Adrian Margaret Smith Piper (born September 20, 1948) is an American conceptual artist and Kantian philosopher. Her work addresses how and why those involved in more than one discipline may experience professional ostracism, otherness, racial passing, and racism by using various traditional and non-traditional media to provoke self-analysis. She uses reflection on her own career as an example.

Piper has been awarded various fellowships and medals and has been described as having "profoundly influenced the language and form of Conceptual art". In 2002, she founded the Adrian Piper Research Archive (APRA) in Berlin, Germany, the focus of a foundation that was established in 2009.

== Life and education ==
Piper was born on September 20, 1948, in New York City. She was raised in Manhattan in an upper-middle-class Black family and attended a private school with mostly wealthy, white students. She studied art at the School of Visual Arts and was graduated with an associate's degree in 1969. Piper then studied philosophy at the City College of New York and graduated summa cum laude with a bachelor's in 1974. Piper received a master's in philosophy from Harvard University in 1977 and her doctorate in 1981, supervised by John Rawls. She also studied at the University of Heidelberg. During her philosophical studies, Piper focused on Kant's Critique of Pure Reason; this philosophical inspiration pervades her artworks, most specifically Food for the Spirit (1971).

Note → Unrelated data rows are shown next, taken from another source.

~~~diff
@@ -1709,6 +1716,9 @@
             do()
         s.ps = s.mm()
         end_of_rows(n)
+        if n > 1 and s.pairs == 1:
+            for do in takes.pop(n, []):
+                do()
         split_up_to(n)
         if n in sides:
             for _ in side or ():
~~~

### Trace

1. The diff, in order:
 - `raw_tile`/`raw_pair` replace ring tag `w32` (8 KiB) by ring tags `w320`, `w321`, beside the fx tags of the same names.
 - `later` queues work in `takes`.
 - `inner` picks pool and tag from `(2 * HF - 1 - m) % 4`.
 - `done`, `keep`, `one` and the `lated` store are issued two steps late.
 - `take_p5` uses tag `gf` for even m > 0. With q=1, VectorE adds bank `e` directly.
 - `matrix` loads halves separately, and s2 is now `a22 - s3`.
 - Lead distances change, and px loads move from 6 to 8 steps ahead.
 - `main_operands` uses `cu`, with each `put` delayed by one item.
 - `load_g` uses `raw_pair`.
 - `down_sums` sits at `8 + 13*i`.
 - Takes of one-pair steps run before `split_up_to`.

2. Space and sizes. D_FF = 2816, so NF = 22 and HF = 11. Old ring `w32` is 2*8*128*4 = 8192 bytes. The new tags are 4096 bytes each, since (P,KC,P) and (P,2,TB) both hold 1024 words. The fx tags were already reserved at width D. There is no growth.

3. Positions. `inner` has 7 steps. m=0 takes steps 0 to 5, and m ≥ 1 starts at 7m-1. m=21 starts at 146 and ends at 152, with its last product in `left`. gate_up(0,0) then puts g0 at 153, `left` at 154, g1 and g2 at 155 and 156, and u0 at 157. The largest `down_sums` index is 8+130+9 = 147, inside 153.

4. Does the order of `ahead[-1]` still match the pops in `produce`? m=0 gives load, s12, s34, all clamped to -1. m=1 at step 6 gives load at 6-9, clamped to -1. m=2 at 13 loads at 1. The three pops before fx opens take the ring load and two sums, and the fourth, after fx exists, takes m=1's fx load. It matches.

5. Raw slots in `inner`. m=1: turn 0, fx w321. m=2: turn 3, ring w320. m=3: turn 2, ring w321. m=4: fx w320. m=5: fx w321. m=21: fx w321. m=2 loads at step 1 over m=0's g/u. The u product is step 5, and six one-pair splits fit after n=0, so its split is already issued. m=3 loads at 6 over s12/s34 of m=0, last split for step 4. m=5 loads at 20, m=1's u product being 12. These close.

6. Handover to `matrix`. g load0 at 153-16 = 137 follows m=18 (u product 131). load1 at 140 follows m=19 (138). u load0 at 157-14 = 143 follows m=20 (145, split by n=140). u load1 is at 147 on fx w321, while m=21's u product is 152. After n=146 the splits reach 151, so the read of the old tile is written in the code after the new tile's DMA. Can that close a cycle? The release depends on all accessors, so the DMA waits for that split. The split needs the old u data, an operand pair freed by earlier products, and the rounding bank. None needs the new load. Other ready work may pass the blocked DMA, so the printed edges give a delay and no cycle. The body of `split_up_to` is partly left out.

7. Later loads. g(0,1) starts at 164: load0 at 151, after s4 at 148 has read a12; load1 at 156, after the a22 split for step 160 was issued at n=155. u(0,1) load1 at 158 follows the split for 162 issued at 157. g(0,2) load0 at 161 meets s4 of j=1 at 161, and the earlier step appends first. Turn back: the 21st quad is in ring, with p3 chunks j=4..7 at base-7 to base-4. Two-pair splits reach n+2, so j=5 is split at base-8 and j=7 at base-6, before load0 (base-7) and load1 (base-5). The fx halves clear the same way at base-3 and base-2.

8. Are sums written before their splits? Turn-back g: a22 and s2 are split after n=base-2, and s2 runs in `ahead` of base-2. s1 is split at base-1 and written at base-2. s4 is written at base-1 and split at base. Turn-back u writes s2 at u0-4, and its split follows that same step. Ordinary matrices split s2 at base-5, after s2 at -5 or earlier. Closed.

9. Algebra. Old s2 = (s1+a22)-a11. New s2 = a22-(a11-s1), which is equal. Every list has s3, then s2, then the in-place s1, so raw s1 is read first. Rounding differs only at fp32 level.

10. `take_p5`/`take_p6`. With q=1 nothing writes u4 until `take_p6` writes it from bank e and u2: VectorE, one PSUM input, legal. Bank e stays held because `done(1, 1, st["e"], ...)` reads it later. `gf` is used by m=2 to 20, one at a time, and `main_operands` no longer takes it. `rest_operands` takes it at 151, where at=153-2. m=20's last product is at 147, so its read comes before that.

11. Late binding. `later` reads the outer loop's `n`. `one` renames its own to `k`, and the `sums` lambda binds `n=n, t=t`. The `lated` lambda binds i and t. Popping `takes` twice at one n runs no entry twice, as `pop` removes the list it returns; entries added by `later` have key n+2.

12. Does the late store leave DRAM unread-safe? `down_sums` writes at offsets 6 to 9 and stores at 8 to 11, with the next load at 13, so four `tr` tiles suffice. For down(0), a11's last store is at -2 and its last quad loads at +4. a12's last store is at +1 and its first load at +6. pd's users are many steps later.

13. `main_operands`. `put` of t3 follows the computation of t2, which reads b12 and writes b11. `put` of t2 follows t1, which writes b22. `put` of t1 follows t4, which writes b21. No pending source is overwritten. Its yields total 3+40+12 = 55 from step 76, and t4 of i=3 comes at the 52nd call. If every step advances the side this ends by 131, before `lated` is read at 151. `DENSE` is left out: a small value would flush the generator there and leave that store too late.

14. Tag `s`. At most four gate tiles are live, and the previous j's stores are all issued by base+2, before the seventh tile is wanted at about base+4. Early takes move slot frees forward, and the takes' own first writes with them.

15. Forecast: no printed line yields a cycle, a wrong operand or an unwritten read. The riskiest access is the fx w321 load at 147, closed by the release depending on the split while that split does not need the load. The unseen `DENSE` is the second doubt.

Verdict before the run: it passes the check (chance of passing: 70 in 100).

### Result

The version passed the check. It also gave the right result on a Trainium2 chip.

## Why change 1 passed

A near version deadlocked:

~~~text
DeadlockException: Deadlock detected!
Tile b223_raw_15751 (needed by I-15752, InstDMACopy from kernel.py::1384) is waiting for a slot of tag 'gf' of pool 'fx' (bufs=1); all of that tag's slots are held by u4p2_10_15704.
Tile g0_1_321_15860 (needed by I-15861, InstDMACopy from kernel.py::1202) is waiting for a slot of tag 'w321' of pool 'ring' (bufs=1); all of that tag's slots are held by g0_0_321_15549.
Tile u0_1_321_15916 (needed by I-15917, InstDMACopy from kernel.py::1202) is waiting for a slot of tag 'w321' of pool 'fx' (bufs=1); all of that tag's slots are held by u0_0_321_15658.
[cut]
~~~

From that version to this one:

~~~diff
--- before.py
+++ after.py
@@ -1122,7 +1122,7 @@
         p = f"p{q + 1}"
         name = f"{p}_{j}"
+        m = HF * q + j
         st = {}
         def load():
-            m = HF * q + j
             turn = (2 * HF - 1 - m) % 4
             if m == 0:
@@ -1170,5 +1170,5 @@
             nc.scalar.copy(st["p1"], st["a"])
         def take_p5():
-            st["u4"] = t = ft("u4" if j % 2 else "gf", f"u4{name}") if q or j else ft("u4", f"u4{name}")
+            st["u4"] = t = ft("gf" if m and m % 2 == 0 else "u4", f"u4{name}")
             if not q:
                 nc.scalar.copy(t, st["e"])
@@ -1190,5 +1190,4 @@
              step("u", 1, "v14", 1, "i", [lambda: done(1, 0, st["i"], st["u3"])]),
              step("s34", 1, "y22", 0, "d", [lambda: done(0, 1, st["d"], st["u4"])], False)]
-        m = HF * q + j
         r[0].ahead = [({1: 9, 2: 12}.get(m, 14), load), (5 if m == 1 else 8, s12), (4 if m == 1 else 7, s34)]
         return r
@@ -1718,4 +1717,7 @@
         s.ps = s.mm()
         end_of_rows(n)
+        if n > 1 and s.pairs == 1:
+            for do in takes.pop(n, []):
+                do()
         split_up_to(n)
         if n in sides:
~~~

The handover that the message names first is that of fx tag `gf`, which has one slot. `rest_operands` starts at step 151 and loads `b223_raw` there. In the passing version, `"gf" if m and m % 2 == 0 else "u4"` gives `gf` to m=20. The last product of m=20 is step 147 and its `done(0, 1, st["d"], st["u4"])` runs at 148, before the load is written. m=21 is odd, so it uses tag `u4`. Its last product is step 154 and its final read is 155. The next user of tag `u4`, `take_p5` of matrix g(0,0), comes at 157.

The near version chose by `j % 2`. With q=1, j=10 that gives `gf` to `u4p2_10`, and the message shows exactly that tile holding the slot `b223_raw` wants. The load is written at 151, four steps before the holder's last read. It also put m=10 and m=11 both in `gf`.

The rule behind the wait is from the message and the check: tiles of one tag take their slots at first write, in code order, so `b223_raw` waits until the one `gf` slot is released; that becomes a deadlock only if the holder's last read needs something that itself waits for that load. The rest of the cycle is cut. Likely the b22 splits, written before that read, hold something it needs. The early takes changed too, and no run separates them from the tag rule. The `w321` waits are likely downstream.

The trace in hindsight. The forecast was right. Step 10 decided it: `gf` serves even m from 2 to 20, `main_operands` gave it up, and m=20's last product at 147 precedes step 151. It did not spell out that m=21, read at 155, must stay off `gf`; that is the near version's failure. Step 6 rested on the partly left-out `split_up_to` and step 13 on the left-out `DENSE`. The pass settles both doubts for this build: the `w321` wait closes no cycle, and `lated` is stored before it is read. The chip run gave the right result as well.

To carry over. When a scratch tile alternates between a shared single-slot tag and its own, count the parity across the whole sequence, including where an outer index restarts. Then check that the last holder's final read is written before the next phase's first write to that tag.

During the late 1960s and early 1970s Piper was influenced by Sol LeWitt and Yvonne Rainer. She worked at the Seth Siegelaub Gallery, known for its conceptual art exhibitions, in 1969. In 1970, she exhibited in the Museum of Modern Art's exhibition Information, and began to study philosophy in college. Piper has said that she was kicked out of the art world during this time for her race and sex. Her work started to address ostracism, otherness, and attitudes around racism. In an interview with Maurice Berger, published under the title Critique of Pure Racism, Piper asserted that while she finds analysis of racism praiseworthy, she wants her artwork to help people confront their racist views.

Piper’s work was included in the 1971 exhibition Twenty Six Contemporary Women Artists held at The Aldrich Contemporary Art Museum and the 2022 exhibition 52 Artists: A Feminist Milestone also at the Aldrich.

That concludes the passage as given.